TASK GOAL: Within the listing below, tally the lines where the word "sqrt" appears, and answer with nothing but the tally.

Start of DATA FOR ANALYSIS

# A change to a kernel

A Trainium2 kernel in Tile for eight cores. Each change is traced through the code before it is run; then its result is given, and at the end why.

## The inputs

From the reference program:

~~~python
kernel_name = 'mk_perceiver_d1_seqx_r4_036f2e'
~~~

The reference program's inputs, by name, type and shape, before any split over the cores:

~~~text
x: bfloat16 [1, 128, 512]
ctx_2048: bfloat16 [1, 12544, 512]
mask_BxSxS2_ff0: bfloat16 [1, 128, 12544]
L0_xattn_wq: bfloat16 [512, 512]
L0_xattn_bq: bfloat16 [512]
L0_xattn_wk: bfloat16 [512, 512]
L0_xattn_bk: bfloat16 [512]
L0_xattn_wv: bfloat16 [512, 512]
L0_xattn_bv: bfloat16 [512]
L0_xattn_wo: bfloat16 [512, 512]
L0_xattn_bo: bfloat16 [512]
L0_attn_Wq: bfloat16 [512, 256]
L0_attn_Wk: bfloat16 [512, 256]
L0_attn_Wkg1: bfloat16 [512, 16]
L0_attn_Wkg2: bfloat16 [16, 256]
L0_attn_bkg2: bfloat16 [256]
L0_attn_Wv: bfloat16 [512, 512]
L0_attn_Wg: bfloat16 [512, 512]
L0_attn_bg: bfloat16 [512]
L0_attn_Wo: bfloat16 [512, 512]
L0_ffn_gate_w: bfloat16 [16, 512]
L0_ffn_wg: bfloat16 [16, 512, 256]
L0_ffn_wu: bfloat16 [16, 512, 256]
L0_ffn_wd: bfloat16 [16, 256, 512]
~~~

End of DATA FOR ANALYSIS
Start of DATA FOR ANALYSIS

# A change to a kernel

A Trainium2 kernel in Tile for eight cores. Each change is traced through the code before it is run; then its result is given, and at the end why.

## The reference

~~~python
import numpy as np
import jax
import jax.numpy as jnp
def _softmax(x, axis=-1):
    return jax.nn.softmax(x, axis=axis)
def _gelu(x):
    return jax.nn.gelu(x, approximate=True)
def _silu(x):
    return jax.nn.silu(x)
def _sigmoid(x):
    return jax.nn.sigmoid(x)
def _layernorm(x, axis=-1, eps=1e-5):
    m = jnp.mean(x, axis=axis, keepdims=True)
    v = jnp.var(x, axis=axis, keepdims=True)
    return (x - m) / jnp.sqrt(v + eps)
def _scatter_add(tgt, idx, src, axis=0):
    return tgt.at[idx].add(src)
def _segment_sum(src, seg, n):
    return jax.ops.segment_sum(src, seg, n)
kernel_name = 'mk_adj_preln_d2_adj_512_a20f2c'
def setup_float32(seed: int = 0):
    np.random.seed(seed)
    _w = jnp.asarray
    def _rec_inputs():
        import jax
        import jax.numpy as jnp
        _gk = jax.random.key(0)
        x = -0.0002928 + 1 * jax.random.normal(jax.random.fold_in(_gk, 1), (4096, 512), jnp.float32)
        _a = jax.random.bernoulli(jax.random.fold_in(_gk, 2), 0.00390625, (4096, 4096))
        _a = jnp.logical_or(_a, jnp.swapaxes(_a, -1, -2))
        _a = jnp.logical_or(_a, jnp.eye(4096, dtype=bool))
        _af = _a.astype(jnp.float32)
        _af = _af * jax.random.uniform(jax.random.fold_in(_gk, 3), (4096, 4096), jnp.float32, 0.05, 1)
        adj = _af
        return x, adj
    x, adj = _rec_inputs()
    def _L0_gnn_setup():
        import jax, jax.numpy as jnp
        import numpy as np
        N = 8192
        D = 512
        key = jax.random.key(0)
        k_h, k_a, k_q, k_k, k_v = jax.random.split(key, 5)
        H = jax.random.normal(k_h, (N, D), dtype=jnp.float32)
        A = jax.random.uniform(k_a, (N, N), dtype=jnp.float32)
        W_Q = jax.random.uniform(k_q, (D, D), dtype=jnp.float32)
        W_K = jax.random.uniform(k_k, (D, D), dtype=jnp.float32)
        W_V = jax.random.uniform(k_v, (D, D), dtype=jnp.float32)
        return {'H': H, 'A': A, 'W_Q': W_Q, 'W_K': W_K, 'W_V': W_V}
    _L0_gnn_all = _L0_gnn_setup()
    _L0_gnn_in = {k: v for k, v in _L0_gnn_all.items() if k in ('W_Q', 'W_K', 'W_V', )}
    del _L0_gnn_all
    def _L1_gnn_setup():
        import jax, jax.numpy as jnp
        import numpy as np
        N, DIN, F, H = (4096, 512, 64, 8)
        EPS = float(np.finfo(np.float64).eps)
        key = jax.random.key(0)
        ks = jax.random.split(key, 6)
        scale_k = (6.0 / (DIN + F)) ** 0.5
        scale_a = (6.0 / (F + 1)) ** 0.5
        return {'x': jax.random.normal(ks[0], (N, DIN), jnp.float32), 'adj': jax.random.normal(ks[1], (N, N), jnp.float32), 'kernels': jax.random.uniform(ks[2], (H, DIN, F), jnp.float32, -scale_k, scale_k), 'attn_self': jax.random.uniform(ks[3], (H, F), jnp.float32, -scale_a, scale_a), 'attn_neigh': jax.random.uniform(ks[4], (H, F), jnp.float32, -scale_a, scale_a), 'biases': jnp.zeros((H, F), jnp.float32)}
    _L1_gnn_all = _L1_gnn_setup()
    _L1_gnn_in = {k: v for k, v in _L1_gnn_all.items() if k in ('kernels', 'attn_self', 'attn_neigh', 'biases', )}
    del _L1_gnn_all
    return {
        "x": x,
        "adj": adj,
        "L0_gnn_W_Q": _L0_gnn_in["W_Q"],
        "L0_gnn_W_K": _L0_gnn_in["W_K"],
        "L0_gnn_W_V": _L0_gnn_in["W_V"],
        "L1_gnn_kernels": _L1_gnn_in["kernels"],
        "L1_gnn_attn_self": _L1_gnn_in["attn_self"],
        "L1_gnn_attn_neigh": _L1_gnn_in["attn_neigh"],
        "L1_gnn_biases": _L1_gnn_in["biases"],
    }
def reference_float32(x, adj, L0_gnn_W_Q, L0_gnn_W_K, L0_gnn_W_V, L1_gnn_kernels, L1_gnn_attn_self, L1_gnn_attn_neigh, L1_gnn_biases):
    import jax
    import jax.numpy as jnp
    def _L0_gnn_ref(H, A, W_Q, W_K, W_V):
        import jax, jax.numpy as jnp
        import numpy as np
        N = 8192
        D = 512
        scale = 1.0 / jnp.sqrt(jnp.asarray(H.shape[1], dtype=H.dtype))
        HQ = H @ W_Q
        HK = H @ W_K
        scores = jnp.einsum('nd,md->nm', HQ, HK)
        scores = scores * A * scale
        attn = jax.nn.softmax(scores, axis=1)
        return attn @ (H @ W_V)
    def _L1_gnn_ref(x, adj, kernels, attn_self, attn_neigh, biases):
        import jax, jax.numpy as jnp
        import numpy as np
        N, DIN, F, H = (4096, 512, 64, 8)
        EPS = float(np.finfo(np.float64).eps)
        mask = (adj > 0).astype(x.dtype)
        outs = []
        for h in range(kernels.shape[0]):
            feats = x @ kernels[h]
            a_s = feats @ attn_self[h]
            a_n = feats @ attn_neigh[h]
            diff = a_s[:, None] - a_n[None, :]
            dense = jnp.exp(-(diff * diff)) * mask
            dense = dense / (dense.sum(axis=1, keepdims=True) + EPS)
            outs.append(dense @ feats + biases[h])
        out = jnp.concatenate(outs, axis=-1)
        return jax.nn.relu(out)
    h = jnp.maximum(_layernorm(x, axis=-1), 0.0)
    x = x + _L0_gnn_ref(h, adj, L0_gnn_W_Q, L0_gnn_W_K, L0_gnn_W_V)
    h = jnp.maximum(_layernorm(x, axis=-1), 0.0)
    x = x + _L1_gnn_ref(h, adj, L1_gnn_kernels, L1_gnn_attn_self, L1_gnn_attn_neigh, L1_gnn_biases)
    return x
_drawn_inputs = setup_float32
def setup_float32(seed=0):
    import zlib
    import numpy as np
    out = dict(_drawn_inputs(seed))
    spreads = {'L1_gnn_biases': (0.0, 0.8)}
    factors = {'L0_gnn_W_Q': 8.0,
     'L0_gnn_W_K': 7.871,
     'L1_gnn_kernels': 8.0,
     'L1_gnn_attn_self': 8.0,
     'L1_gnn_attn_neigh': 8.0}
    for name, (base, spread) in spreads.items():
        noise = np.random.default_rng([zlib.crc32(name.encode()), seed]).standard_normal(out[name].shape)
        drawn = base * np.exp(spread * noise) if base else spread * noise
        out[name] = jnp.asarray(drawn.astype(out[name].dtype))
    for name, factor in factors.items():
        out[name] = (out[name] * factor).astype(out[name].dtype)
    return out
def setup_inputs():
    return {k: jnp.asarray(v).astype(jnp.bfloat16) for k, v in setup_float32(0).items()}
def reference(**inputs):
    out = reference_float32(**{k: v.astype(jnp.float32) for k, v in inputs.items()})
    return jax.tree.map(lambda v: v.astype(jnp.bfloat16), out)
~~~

End of DATA FOR ANALYSIS
Start of DATA FOR ANALYSIS

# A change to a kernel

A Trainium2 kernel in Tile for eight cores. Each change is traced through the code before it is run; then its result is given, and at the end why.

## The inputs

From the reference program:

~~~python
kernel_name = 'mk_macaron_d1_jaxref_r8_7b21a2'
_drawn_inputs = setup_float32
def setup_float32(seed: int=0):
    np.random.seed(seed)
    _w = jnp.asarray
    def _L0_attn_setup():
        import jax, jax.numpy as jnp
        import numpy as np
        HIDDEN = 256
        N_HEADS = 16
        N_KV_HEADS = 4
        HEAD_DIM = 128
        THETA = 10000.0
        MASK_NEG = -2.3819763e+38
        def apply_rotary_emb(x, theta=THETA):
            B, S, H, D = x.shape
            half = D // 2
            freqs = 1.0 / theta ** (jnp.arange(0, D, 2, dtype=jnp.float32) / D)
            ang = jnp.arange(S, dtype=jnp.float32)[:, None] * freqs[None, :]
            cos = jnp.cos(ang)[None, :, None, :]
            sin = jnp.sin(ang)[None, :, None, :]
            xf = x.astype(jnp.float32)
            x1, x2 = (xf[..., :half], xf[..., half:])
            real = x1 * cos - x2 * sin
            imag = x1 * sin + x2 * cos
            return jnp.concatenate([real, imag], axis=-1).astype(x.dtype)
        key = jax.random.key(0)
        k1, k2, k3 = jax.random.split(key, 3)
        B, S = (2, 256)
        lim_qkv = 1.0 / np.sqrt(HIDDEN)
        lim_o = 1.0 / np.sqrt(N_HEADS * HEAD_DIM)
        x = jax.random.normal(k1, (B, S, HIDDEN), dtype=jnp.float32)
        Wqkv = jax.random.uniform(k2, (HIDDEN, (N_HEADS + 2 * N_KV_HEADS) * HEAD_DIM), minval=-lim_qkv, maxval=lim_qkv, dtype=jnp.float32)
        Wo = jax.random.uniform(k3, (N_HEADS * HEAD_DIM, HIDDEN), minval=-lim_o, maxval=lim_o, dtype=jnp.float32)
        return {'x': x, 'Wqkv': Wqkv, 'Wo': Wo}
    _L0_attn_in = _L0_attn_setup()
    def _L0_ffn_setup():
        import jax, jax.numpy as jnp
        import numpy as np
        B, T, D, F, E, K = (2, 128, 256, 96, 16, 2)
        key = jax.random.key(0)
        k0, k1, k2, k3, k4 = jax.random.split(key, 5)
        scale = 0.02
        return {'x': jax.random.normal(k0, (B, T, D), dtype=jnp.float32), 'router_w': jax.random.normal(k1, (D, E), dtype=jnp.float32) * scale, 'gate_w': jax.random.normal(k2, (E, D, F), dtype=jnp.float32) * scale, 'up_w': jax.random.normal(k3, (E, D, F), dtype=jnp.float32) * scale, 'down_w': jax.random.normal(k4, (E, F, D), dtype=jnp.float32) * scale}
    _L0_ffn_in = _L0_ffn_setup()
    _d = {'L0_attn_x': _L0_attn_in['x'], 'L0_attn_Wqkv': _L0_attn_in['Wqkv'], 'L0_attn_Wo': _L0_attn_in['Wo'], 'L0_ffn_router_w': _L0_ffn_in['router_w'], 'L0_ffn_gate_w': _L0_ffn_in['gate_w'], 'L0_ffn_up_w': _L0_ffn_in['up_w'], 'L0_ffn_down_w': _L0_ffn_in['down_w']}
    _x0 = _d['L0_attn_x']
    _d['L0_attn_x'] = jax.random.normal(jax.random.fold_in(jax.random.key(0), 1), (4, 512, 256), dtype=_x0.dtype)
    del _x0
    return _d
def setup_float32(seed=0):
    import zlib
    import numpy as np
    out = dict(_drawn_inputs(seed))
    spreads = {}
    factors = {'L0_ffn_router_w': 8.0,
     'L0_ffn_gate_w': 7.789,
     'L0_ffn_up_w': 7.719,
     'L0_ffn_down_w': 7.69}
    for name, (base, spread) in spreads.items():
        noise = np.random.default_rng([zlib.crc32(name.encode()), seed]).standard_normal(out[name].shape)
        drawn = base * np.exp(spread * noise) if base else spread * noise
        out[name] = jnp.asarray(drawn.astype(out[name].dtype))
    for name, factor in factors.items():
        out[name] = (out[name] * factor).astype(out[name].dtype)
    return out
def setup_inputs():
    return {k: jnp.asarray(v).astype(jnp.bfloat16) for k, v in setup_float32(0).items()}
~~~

End of DATA FOR ANALYSIS

SOLUTION TO THIS PROBLEM: 4